The Beach Boys album Brian Wilson considers his favourite
Brian Wilson was operating on a higher wavelength than any other individual for a period. While contrarians may claim otherwise, The Beach Boys peaked artistically with Pet Sounds, which single-handedly changed the scenery of the 1960s, and Wilson believes it to be their best work.
Wilson poured blood, sweat and tears into making Pet Sounds. It was an all-consuming obsession for him, but all the pain was worthwhile in exchange for the final product. Although it wasn’t as immediately successful as some of their previous releases, everybody who listened to it was blown away, and artists began to take influence from the record.
Creating Pet Sounds drove Wilson to the brink, and he even stopped performing live with The Beach Boys because he couldn’t focus on anything else apart from ensuring his creative vision come to life. His plan was simple, according to his wife at the time, Marylin Wilson-Rutherford, who told Rolling Stone in 1976: “He just told me one night, he says, ‘Marilyn, I’m gonna make the greatest album, the greatest rock album ever made’. And he meant it”.
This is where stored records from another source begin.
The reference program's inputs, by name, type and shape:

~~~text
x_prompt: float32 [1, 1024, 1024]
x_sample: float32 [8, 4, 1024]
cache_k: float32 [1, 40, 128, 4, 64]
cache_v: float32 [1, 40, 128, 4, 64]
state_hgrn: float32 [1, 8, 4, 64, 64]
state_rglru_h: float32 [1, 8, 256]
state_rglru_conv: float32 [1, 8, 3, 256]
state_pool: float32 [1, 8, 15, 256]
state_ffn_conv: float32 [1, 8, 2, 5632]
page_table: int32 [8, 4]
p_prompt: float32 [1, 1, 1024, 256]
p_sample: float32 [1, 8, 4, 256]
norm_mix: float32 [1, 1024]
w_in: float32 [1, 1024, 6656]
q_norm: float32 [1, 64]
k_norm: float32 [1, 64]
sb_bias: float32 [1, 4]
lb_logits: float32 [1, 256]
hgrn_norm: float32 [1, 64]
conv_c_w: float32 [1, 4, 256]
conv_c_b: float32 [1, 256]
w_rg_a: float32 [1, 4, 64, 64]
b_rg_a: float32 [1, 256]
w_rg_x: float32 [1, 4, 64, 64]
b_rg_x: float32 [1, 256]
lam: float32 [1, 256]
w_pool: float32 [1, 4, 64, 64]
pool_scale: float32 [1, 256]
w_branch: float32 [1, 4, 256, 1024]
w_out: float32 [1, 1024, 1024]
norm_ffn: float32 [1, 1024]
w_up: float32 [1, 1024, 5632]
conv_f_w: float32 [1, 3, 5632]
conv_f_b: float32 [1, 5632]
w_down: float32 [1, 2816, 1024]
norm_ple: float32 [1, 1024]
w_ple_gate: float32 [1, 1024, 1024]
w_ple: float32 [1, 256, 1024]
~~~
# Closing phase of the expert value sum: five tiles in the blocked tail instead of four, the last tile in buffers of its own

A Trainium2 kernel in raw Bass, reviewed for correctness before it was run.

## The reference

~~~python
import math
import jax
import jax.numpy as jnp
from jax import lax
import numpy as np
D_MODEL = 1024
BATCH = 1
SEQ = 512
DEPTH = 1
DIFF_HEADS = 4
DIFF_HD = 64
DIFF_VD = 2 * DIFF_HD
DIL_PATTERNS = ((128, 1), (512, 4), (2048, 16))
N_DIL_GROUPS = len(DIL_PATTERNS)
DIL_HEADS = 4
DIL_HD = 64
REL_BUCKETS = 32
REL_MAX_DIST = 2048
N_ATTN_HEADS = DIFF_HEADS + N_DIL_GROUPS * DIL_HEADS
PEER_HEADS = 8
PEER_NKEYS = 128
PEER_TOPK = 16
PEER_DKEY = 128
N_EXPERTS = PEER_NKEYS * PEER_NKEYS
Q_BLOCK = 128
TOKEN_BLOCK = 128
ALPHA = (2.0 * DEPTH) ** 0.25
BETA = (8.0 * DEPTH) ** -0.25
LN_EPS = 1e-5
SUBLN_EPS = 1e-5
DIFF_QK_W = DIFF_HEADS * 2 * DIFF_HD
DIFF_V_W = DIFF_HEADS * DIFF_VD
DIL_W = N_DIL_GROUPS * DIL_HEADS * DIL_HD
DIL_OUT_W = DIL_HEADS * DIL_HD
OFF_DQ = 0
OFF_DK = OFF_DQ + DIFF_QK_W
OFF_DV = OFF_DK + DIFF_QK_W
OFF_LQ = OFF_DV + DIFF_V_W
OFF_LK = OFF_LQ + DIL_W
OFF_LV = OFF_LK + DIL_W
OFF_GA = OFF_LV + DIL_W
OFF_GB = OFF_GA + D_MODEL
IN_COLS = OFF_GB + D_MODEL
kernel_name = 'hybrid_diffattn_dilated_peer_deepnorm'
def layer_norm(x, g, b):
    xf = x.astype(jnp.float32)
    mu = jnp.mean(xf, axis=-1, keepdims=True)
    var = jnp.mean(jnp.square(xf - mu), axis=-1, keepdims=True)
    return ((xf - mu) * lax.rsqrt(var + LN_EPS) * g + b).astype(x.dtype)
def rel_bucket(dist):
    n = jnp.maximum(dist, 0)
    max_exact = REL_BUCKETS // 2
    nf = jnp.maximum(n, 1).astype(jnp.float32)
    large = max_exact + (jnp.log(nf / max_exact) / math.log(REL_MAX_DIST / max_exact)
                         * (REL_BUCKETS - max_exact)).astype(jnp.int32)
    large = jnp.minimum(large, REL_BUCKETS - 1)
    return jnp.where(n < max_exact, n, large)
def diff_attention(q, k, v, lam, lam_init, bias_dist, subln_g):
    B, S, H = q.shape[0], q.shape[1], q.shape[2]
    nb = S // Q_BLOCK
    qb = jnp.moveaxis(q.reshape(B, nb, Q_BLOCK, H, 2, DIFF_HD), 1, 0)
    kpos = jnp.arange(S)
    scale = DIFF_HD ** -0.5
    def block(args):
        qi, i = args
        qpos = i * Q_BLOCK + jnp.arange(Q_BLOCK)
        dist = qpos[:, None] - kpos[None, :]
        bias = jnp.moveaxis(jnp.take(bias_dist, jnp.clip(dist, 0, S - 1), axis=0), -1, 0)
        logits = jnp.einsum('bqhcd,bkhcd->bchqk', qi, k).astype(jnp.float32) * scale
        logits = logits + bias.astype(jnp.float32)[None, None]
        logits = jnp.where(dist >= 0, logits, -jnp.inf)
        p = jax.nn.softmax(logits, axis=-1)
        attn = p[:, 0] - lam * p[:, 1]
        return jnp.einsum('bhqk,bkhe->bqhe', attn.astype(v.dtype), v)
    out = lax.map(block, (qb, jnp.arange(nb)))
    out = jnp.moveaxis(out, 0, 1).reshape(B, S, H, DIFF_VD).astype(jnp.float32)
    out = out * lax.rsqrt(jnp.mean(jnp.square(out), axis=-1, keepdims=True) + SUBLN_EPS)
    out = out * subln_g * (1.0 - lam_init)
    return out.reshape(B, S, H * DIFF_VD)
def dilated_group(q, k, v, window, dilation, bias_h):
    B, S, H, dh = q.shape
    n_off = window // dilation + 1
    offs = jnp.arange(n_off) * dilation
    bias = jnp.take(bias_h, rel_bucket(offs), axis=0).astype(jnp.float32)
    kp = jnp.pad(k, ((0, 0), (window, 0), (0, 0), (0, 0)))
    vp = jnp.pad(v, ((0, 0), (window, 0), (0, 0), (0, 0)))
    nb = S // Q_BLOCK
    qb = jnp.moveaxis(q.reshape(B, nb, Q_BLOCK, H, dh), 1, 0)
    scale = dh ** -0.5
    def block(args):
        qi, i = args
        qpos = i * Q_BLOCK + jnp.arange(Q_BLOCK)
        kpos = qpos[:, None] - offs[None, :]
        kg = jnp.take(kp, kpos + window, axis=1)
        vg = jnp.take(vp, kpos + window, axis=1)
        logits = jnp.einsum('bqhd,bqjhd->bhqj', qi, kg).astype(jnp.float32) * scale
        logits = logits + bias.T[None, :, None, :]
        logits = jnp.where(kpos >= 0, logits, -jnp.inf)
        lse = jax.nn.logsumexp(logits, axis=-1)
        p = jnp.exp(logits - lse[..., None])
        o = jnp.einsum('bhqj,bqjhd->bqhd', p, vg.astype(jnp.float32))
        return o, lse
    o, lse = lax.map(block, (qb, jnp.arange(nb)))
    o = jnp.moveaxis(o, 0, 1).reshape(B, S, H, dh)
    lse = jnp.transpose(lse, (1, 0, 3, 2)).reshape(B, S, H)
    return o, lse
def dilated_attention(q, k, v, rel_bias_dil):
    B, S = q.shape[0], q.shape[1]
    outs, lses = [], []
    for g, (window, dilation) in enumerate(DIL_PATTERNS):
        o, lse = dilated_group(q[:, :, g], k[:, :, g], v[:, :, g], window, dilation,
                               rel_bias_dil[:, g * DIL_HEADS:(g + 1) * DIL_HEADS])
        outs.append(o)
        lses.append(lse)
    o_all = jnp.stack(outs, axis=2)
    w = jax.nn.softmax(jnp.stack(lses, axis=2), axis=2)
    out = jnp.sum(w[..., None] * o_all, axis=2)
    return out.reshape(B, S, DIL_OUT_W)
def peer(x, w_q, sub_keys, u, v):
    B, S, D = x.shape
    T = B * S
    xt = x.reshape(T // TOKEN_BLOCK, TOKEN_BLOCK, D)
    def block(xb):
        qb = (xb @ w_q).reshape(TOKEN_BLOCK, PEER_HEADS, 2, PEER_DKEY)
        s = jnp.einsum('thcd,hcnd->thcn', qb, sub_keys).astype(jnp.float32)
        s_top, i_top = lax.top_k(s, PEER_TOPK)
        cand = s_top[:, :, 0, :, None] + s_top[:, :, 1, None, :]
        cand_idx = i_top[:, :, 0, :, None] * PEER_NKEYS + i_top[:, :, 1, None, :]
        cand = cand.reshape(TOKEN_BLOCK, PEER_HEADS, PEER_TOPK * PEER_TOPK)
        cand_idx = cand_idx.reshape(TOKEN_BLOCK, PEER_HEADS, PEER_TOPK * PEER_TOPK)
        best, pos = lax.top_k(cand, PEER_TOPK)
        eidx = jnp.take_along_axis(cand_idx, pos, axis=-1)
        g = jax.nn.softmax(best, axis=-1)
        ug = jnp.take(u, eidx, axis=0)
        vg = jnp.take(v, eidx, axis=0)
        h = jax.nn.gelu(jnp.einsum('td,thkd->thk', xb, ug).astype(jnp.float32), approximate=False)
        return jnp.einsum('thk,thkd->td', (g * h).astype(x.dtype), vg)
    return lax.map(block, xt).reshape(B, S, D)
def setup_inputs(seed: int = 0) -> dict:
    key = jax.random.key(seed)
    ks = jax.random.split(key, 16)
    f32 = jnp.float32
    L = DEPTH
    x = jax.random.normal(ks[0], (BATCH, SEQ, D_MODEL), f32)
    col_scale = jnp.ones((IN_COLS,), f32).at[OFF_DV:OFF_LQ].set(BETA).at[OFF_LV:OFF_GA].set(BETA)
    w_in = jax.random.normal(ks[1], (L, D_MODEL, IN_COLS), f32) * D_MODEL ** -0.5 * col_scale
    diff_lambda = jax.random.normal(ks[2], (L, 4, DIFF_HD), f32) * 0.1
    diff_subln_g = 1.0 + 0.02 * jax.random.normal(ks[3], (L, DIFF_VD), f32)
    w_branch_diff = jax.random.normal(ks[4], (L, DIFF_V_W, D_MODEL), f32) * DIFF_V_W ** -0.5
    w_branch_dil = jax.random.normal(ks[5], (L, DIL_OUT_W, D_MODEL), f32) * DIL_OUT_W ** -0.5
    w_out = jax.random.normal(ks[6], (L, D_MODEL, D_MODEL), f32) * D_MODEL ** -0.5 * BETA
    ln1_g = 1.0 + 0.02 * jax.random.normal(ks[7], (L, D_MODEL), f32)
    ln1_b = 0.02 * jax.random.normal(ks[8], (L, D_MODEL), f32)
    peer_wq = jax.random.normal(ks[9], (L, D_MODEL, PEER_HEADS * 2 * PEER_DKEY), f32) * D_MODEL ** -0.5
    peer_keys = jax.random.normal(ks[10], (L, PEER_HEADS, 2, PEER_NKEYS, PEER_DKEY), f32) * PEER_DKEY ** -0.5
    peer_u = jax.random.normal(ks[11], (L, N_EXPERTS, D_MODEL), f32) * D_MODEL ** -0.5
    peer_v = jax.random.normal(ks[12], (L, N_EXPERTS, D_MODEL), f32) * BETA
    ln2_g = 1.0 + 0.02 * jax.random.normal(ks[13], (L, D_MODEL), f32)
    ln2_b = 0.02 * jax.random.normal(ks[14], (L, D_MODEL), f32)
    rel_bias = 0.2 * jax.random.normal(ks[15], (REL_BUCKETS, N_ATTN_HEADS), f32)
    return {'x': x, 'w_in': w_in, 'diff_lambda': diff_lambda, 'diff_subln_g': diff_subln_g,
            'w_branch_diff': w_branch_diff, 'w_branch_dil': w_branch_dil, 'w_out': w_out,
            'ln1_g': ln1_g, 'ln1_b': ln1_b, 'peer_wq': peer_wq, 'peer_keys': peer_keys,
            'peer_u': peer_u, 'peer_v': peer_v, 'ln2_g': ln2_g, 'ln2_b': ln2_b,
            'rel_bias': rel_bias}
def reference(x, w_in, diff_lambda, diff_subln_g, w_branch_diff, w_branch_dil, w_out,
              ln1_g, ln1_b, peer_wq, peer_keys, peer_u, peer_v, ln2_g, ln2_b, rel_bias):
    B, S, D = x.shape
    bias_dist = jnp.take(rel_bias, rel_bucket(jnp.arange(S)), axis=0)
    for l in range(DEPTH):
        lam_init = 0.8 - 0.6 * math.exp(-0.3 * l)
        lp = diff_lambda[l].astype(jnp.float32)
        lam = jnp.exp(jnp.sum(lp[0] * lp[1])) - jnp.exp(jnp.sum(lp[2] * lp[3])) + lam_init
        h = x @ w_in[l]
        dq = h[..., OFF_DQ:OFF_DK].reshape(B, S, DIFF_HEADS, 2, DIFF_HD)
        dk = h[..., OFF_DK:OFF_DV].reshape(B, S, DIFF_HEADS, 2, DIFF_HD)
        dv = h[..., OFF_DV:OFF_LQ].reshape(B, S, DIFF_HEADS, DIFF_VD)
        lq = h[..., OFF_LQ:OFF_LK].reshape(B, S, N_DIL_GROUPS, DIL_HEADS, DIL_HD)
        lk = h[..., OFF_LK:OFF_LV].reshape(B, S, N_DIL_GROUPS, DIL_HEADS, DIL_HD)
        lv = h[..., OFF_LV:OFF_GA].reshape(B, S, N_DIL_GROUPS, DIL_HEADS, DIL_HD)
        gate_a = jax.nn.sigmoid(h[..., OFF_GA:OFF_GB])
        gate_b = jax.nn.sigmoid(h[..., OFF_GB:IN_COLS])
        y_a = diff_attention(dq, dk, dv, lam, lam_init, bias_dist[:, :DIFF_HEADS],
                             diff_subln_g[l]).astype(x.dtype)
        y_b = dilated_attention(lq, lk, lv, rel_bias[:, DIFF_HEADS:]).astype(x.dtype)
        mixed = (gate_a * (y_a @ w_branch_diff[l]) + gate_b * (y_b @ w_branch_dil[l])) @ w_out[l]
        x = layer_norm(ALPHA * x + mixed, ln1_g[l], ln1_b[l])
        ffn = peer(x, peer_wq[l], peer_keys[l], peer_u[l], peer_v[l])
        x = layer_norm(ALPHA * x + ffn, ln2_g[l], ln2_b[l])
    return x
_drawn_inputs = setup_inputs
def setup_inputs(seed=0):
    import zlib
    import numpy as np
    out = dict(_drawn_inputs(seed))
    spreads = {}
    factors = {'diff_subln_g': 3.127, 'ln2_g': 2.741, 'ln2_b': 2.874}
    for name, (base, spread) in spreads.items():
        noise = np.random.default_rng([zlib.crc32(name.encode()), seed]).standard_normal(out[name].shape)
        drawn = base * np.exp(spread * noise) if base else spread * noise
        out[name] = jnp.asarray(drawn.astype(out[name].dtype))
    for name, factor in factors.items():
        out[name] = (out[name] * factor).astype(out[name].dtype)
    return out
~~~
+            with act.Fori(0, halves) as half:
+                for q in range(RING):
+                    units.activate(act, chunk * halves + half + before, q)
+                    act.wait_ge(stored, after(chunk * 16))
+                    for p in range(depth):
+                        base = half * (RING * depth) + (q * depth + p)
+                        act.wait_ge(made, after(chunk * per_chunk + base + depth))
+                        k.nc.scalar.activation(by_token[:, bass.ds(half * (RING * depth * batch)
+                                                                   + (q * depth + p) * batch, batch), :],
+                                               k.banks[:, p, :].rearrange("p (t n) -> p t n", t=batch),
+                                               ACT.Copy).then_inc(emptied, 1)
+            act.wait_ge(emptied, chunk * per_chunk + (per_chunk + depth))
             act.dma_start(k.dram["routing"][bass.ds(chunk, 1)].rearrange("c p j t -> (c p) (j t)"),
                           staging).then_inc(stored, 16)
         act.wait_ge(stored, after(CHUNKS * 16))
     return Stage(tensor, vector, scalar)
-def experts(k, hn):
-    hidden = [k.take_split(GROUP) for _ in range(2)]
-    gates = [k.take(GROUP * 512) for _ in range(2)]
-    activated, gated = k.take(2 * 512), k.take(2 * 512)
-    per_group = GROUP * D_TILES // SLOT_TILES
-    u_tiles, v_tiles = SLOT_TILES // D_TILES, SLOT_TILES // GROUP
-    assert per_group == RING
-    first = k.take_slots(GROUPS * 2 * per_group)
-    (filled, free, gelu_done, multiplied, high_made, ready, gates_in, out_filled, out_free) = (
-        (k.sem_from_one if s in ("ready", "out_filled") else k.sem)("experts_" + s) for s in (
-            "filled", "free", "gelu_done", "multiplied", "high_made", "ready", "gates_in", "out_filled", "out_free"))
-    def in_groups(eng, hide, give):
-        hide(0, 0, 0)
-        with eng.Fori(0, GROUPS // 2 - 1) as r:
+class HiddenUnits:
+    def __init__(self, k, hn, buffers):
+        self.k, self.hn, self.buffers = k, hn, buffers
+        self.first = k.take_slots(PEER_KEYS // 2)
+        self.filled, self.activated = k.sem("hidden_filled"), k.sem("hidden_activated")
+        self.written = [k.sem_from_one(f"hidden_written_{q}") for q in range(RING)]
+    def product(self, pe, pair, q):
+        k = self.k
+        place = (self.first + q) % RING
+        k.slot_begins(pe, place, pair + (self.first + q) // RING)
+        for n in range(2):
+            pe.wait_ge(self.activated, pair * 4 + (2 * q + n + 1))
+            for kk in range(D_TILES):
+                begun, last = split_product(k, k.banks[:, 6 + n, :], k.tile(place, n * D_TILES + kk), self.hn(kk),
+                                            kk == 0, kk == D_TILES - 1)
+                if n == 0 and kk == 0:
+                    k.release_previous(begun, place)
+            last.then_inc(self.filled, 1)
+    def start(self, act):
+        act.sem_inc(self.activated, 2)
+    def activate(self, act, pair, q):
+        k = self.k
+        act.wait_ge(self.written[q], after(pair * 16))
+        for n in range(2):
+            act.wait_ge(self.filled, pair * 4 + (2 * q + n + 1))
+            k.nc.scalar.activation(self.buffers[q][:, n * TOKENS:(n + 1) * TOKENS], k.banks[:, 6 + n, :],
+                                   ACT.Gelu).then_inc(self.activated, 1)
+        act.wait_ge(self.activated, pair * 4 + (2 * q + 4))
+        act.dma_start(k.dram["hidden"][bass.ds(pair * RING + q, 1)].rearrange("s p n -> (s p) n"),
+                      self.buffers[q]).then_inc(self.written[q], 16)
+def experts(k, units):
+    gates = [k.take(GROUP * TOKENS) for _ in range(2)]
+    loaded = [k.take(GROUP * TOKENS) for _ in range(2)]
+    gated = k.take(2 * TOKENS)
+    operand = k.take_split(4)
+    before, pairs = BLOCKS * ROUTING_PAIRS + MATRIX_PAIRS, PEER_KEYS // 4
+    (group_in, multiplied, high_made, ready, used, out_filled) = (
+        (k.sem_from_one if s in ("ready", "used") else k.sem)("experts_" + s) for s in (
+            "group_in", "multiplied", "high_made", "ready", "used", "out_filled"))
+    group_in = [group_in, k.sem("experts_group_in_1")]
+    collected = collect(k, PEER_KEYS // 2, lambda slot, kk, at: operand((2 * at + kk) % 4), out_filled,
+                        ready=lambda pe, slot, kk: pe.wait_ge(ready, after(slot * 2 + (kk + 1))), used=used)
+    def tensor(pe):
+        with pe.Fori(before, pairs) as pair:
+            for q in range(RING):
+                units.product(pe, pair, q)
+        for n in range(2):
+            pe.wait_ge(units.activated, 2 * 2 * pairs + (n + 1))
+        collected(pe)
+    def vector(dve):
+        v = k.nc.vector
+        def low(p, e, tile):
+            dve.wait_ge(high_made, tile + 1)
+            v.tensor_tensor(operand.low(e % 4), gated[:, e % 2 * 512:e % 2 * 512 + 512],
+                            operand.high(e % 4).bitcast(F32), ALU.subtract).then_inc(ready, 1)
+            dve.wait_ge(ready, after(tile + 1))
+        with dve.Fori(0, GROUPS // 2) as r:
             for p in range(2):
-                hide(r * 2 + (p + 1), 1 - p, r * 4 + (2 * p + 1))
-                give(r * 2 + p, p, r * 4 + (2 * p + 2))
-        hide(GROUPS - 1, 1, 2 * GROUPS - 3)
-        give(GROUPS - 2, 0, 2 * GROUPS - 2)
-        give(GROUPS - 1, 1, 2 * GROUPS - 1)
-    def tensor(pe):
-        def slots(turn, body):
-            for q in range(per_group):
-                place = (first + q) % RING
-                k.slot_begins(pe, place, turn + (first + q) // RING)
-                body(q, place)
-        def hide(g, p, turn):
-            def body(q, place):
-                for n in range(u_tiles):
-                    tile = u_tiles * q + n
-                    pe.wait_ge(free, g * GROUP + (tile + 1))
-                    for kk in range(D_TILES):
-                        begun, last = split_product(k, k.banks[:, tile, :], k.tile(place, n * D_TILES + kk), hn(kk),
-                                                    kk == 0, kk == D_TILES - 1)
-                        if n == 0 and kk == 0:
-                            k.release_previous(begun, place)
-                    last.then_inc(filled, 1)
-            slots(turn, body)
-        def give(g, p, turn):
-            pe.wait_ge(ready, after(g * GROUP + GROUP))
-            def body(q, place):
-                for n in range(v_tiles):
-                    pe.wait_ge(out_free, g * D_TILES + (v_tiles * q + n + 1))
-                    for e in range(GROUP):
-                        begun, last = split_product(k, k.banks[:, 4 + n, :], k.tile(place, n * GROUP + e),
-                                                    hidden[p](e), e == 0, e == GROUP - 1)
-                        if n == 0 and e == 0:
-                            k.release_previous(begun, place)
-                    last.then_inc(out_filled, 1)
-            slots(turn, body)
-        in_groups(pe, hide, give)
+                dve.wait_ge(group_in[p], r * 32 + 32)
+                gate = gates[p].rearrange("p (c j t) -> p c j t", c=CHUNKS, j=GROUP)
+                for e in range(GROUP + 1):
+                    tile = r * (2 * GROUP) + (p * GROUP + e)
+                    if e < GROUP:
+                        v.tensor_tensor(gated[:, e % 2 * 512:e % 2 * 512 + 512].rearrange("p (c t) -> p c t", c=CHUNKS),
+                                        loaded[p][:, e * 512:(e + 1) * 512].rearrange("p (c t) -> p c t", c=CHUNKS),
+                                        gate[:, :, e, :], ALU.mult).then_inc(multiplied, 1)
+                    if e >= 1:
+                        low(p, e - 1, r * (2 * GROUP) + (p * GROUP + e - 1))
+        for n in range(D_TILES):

“Boy, he worked his butt off when he was making Pet Sounds,” she remembered. “And I’ll never forget the night that he finally got the final disc, when they finished it, dubbing it down and all that, and he brought the disc home. And he prepared a moment. We went in the bedroom, we had a stereo in the bedroom, and he goes, ‘OK, are you ready?’ But he was really serious — this was his soul in there, you know? And we just lay there alone all night, you know, on the bed, and just listened and cried and did a whole thing. It was really, really heavy”.
The moment of completion when Wilson realised he’d made his dream a reality by successfully pulling off the impossible is a golden memory of a happier time for Wilson-Rutherford. Simultaneously, it adversely affected his sanity as Wilson reached new heights of artistry from that place and recorded an album everybody should own.
Over half a century later, Wilson still feels as proud of Pet Sounds as he did when he first listened to it with Wilson-Rutherford in 1966. In a Spin feature, he championed his Beach Boys 1966 masterpiece as one of the five records he couldn’t live without. Explaining his decision, Wilson eccentrically said: “I love the music…of course…and the album means LOVE”.
After hearing Pet Sounds, Paul McCartney felt he needed to elevate his output to Wilson’s level and responded with Sgt. Pepper’s Lonely Hearts Club Band. “I figure no one is educated musically until they’ve heard Pet Sounds,” he once said of The Beach Boys’ opus. McCartney even described it as “the classic of the century”, which is the crème de la crème of compliments. It’s no wonder Pet Sounds occupies a special place in Wilson’s heart.